There is profound clinical interest in optimizing radiation therapy for maximum anti-tumor immune responses. Novel ablative radiation therapy paradigms include stereotactic ablative radiotherapy, FLASH, and spatially fractionated radiation therapy. Perhaps heresies of classical radiobiology, may produce better immunologic synergy than conventional radiation therapy fractionation, dose rate, and targeting. Although preclinical studies have provided insights into the immuno-stimulatory role of ablative radiation therapy, there is a relative lack of clinical studies that correlate radiation fractionation and dose-dependent induction of immune responses with patient outcomes.
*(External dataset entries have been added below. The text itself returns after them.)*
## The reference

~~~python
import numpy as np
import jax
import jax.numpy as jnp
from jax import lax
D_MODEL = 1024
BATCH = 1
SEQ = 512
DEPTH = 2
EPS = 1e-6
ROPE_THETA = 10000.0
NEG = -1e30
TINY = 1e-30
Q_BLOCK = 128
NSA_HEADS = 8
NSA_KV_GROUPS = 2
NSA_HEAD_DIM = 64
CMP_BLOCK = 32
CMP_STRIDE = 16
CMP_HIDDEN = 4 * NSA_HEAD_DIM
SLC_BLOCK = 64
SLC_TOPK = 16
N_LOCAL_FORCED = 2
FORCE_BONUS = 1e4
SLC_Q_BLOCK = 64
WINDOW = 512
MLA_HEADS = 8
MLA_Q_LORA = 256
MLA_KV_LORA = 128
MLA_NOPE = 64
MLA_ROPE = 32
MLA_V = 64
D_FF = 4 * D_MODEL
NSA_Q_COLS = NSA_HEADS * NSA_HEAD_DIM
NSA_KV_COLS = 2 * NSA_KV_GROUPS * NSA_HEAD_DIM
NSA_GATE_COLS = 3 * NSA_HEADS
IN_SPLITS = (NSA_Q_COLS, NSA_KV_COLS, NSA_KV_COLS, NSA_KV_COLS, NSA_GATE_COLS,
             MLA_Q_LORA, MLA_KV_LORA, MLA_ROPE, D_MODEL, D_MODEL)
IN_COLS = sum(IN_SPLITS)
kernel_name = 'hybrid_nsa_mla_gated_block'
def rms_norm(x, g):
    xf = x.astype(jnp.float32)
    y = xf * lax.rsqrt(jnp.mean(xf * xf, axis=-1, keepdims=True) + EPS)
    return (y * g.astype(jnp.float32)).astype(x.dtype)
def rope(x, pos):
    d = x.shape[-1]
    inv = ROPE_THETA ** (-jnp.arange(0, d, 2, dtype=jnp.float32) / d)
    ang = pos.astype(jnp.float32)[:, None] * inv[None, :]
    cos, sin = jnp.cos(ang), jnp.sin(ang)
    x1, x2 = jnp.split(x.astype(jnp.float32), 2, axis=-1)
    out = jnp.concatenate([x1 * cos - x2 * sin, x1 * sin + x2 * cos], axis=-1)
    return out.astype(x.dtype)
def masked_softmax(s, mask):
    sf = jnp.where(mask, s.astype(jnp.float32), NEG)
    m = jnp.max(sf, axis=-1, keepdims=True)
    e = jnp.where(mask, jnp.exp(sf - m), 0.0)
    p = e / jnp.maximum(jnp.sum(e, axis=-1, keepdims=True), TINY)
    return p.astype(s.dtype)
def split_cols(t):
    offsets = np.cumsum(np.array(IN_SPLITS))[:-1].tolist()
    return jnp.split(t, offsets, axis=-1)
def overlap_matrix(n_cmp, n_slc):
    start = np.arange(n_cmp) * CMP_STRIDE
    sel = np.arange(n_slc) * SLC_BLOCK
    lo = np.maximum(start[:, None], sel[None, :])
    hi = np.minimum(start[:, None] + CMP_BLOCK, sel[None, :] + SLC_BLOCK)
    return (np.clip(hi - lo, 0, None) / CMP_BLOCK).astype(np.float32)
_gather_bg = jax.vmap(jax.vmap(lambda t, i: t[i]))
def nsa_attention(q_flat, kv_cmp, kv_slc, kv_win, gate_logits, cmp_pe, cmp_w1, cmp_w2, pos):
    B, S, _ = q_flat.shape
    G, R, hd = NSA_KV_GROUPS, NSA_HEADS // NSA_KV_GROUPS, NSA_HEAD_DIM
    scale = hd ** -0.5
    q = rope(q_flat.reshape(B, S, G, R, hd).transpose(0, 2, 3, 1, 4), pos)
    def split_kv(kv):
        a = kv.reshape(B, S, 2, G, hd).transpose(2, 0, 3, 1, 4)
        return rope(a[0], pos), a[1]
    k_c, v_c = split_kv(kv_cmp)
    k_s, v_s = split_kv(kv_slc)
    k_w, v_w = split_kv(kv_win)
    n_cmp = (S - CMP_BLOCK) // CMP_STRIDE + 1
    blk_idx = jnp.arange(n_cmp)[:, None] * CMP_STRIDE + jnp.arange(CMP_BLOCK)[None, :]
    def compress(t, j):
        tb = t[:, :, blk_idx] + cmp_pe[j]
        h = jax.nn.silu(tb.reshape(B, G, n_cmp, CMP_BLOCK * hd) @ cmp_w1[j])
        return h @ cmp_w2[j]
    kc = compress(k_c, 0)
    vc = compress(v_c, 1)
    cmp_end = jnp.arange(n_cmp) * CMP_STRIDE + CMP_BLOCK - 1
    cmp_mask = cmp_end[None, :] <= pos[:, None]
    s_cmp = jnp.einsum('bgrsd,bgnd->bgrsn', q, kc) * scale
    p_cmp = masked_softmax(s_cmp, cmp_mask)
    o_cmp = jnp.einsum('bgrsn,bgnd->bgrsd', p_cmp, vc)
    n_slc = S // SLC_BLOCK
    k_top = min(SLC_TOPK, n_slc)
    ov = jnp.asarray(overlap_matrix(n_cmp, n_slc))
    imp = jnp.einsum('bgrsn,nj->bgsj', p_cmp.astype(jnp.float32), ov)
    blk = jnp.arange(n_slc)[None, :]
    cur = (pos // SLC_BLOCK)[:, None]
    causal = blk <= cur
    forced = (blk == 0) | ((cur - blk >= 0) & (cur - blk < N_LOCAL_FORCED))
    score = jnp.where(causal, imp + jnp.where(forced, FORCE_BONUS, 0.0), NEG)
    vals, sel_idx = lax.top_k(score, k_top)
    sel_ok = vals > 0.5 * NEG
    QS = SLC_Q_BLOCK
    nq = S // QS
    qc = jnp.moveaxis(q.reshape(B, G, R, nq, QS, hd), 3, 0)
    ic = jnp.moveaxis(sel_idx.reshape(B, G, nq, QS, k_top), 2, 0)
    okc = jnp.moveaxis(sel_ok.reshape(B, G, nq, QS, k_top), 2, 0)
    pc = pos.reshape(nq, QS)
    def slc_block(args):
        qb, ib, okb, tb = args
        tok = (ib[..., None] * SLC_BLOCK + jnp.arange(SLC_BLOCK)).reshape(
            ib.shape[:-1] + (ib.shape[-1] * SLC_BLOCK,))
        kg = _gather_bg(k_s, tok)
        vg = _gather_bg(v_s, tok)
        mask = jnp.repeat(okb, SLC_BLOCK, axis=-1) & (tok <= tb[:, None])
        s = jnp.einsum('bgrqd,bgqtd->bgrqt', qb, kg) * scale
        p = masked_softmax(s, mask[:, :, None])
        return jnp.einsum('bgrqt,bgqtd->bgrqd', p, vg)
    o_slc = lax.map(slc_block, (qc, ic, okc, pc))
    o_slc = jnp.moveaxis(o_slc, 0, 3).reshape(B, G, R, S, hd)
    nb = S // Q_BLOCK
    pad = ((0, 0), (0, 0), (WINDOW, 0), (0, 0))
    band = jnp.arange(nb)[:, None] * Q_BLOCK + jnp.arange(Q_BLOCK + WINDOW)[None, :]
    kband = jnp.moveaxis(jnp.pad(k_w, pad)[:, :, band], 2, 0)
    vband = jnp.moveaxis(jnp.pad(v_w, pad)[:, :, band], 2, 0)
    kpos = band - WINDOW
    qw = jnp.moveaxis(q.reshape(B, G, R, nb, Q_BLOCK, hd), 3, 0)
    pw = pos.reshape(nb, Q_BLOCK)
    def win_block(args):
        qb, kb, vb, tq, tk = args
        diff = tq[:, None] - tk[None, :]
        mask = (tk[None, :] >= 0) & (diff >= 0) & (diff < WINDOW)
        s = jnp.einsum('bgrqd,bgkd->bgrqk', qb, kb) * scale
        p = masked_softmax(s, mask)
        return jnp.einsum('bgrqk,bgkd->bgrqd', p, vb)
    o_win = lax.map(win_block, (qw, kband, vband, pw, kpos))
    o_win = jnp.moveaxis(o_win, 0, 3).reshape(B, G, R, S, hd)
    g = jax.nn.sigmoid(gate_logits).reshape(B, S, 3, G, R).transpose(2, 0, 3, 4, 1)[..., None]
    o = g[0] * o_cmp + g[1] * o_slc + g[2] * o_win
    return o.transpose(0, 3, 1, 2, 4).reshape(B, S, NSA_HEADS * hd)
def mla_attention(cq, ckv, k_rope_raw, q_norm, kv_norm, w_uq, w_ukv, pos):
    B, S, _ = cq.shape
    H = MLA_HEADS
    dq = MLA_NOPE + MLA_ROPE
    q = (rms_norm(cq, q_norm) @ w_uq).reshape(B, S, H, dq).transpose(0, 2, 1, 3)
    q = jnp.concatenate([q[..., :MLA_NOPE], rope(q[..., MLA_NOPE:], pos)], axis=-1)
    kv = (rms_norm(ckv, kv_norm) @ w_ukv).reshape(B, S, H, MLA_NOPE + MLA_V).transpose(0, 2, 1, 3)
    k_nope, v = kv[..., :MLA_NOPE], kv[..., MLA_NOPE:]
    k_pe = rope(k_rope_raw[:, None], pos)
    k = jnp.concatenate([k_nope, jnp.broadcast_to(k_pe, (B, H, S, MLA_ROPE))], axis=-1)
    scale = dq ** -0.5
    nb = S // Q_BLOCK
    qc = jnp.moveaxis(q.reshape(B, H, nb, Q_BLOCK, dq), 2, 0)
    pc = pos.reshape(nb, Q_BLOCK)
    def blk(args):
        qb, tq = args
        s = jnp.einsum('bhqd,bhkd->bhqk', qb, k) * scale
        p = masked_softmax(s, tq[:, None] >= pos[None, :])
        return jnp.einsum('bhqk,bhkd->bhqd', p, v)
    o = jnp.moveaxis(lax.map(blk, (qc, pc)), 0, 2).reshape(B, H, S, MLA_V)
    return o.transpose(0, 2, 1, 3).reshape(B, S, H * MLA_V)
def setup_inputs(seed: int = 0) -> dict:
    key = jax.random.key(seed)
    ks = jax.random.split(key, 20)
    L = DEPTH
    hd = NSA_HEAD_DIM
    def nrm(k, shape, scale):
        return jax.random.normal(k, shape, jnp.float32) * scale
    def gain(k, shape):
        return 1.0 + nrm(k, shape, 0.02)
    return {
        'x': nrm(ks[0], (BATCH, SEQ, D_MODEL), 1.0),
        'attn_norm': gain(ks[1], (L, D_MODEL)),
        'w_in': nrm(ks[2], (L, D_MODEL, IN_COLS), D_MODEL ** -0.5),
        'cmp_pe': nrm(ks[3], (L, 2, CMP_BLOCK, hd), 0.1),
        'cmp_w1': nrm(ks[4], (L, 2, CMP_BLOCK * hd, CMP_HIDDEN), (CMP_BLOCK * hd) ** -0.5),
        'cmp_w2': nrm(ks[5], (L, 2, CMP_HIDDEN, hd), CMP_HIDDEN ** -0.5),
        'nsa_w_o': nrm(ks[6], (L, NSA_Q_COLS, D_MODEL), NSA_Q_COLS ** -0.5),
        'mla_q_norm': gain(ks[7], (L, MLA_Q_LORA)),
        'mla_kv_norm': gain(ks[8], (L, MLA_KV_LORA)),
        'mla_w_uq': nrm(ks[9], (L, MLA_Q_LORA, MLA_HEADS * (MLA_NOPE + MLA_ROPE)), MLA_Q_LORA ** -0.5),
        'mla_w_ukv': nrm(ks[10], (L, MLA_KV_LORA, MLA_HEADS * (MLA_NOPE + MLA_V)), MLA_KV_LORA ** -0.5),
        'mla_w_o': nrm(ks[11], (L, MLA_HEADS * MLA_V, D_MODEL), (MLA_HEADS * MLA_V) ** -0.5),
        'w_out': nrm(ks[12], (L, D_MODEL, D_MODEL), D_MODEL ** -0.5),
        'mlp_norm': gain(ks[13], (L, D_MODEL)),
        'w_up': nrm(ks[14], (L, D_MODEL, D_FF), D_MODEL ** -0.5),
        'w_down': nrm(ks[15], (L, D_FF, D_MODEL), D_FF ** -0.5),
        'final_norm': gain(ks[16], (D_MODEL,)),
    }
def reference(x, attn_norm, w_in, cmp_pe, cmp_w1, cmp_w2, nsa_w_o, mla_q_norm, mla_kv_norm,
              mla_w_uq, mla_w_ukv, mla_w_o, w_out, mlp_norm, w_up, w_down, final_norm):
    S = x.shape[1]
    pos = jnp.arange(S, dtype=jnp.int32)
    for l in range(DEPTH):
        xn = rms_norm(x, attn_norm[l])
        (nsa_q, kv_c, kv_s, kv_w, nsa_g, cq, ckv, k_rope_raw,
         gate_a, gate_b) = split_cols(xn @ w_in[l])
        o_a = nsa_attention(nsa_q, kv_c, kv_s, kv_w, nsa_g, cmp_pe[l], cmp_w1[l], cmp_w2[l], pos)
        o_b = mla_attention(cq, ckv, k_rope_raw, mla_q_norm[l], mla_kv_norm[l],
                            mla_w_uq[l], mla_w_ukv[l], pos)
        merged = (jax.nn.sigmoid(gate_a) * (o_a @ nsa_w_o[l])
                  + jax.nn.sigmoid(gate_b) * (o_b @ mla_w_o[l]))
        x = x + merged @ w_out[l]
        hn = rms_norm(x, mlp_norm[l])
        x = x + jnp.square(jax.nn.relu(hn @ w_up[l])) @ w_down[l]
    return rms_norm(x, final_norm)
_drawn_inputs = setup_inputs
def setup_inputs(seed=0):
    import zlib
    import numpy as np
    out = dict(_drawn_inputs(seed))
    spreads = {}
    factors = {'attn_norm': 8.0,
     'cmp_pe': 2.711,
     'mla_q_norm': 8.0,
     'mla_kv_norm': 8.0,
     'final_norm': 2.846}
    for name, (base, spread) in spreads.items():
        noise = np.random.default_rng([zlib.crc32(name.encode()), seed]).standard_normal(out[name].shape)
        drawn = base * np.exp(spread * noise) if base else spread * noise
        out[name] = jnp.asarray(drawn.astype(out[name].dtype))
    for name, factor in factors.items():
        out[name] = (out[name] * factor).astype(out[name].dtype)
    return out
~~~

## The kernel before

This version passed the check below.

Hence, there is a compelling need for translational studies to evaluate the anti-tumor responses through immune monitoring of large cohorts of patients treated with SABR, FLASH, and SFRT as they mature or begin to enter clinical use, to determine the immune profile and biomarkers that are associated with long term remissions or disease recurrences. The knowledge obtained from such studies would assist in designing future clinical trials that will ultimately help realize the hope of optimal synergy between radiation therapy and anti-tumor immunity.